Predictive Analytics Models
Discussed below are the five models for predictive analytics that are used in Businesses. Although each predictive analytics model has advantages and disadvantages, one may reuse and modify the algorithms for these models to suit their particular marketing requirements. So that one can improve and develop new models based on their unique app for more accurate forecasts.
- Classification Model: This model, which makes use of the conventional approach of analysing previous data in order to generate predictions about the future, is one that all businesses are familiar with. The classification model can be used to respond to queries like the ones below. It is typically used to respond to yes-or-no questions.
- Is this person relevant to your business?
- Is the user on the verge of unsubscribing?
Now, rather than waiting days or weeks to generate predictions about users, companies could leverage Machine Learning and AI within a classification model.
- Time Series Model: To recognise and comprehend patterns across time, brands can utilise this predictive analytics model. The time series model offers businesses insights into seasonality or cyclical behaviour and can be used to anticipate prospective changes in data. It is frequently used to produce illuminating data visualisations. When it's possible that past trends won't have an impact on future results, marketers frequently utilise time series models. For instance, during the global pandemic's uncertainty, when patterns were wildly out of the ordinary, many companies followed this strategy.
- Cluster Model: A cluster model sorts through data to divide users into groups according to certain traits or properties. Businesses can, for example, set the cluster model algorithms' parameters to previously made purchases, brand interaction, or any other user data that has given consent. When organizations are unsure of how to categorise a large number of new incoming users, cluster models are very helpful because they employ predictive analytics to group data with comparable points.
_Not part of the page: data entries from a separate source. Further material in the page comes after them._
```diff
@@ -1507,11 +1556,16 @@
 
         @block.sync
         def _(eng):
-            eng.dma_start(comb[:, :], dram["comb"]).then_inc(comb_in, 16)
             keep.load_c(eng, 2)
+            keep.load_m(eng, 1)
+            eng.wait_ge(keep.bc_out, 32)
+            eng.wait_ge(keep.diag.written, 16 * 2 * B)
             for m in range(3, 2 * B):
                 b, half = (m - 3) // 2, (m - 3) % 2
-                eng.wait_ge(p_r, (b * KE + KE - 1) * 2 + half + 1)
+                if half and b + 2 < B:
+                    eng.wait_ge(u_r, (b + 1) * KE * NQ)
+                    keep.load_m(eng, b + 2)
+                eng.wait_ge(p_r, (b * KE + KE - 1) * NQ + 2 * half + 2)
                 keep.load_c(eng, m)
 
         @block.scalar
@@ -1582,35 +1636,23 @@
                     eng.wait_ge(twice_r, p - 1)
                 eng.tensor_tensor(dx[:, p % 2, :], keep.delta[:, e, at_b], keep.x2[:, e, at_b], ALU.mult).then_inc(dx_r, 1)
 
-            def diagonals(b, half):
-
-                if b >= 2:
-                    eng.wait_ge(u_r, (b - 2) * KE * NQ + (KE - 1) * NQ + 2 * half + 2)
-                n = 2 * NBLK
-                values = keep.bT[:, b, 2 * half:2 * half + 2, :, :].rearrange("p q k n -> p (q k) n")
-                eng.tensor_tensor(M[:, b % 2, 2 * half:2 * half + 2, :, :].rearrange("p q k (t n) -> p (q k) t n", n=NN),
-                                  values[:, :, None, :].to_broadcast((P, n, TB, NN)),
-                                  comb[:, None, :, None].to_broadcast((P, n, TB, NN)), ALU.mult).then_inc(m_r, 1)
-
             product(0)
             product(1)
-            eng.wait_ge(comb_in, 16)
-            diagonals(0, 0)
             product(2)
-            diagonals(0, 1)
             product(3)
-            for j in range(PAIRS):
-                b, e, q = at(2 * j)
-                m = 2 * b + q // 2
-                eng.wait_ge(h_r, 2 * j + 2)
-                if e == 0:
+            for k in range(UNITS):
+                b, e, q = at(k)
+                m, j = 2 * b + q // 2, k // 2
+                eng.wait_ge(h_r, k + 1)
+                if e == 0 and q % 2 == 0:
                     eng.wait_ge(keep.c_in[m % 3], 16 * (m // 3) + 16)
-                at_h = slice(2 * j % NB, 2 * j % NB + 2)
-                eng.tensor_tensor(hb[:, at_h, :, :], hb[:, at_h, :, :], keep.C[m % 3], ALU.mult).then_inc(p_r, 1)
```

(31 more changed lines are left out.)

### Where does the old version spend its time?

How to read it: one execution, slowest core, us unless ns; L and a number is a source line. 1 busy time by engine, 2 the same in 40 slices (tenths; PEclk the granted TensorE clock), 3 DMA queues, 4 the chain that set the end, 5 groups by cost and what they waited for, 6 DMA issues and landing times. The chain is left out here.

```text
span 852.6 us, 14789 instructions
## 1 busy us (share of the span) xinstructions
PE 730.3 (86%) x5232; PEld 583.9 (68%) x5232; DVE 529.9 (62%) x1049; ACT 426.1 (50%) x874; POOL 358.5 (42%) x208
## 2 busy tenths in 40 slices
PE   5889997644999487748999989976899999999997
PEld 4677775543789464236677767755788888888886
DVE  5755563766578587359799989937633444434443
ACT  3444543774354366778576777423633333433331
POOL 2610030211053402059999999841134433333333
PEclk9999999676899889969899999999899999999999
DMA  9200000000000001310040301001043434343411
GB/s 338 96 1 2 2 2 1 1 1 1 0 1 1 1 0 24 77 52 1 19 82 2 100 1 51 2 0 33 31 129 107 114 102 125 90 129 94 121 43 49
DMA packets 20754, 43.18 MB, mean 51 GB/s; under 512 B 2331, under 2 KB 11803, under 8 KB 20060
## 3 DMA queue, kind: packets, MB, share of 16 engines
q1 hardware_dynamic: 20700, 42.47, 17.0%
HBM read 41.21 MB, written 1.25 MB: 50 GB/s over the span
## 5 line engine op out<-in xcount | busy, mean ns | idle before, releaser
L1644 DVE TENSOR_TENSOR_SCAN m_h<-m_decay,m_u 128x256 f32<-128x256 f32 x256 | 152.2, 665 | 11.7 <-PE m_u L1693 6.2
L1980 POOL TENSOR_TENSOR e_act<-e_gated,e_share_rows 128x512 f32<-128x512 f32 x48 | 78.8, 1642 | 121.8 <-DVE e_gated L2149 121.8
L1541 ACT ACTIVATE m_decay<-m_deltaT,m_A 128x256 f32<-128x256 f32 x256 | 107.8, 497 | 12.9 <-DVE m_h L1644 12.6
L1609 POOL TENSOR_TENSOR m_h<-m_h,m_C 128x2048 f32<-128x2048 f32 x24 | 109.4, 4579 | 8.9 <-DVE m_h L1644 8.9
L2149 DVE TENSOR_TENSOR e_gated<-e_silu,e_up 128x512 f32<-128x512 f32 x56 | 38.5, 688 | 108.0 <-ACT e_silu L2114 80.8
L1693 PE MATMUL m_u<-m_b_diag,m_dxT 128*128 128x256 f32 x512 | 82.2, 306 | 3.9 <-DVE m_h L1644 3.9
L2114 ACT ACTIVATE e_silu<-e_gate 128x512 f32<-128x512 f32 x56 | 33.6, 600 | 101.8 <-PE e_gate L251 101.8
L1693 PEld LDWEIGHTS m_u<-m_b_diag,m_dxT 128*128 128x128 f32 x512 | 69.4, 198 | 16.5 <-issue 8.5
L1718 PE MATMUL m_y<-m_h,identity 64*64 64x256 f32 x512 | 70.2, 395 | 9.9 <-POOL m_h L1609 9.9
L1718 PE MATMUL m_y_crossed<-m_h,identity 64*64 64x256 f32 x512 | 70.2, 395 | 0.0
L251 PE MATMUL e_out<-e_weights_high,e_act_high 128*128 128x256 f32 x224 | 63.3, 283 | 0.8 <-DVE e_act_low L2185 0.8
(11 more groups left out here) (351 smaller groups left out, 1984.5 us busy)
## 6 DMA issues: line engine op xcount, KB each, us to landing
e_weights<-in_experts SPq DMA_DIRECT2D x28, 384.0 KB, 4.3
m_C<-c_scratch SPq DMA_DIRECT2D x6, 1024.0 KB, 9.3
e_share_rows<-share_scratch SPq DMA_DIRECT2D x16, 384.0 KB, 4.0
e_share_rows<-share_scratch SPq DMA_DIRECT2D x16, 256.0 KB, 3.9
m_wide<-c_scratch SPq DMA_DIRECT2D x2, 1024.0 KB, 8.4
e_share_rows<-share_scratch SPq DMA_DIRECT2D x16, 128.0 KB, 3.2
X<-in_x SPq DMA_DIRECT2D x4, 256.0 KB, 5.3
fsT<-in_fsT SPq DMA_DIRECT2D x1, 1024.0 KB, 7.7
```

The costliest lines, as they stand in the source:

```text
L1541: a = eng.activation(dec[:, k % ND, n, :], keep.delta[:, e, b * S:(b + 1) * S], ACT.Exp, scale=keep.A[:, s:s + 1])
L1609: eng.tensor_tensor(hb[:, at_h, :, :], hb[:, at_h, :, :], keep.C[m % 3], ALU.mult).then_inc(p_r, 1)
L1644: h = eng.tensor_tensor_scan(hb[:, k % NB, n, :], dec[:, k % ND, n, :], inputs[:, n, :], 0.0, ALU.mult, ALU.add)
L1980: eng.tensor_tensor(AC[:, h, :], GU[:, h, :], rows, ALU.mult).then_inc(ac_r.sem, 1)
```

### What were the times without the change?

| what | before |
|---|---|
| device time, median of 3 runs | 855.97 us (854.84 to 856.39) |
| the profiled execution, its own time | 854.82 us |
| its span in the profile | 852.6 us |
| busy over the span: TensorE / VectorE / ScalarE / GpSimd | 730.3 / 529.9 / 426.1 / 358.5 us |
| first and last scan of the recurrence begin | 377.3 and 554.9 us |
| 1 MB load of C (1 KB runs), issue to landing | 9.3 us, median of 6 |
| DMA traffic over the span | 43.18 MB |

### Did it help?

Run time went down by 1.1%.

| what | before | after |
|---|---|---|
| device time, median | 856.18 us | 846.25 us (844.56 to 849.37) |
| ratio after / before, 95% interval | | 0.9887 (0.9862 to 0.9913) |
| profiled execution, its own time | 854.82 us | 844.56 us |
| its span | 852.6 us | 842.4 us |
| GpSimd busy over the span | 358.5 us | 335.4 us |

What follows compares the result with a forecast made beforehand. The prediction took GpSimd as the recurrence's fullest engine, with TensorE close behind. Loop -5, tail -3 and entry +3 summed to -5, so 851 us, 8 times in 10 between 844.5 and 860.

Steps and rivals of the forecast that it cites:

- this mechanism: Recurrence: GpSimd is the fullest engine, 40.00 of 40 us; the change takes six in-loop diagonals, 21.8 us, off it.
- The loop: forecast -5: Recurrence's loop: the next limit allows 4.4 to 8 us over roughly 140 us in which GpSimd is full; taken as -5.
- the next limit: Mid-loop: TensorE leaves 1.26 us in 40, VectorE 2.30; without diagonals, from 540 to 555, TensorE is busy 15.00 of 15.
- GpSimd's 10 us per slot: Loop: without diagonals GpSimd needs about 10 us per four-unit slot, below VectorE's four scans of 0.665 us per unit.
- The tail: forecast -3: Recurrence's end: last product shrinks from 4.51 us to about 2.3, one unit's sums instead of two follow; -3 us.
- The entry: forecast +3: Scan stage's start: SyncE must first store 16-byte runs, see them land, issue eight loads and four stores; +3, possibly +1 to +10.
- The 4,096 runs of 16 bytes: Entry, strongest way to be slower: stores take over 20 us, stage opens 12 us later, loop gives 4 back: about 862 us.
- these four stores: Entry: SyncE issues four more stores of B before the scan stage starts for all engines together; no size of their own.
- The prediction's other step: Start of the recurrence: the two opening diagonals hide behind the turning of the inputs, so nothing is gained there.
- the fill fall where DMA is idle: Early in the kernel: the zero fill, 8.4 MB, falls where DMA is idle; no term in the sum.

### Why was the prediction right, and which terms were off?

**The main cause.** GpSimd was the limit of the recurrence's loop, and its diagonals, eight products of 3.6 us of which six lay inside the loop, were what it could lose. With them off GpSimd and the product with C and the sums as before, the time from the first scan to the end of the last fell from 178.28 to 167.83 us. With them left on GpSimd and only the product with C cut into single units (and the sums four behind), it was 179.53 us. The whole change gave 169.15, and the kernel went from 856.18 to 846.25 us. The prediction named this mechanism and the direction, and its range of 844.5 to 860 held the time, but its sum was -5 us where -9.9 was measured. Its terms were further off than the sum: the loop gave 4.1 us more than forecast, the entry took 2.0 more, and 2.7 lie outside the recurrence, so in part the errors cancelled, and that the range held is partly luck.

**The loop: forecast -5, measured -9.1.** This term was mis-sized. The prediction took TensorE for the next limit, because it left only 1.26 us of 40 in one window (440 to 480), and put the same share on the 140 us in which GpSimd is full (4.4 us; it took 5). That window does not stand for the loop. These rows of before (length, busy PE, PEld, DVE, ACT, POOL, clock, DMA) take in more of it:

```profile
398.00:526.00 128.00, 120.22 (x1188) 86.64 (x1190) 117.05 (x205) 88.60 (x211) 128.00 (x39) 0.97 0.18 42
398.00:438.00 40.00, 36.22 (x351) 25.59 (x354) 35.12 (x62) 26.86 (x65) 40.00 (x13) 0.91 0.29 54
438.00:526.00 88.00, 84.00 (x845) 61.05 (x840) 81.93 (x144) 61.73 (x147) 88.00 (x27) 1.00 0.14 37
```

- Forecast Model: A forecast model, which is an extension of the categorization model, is used to calculate the numerical value of fresh data based on old data. One of the most used predictive analytical models is the forecast model because, unlike the categorization model, it can manage numerous factors simultaneously. Even when there are no numerical values in the historical data, this model type can nonetheless produce them.
Jumping into the bandwagon of Predictive Analytics is essential now, as it is now used by over 80% of major firms. Factors like user base, user engagement, LTV, and eventually the total ROI of a business can all rise by making more accurate projections for the campaigns that an organization makes. Predictive analytics has received the support of a wide range of businesses, according to a 2017 report published by Zion Market Research. By 2022, the global market is anticipated to have grown at a compound annual growth rate (CAGR) of over 21%, reaching $10.95 billion [4]. Building a foundation in analytical abilities can benefit the organisation in the short and long term, whether it's to guide financial decisions, create marketing strategies, or change the course of action.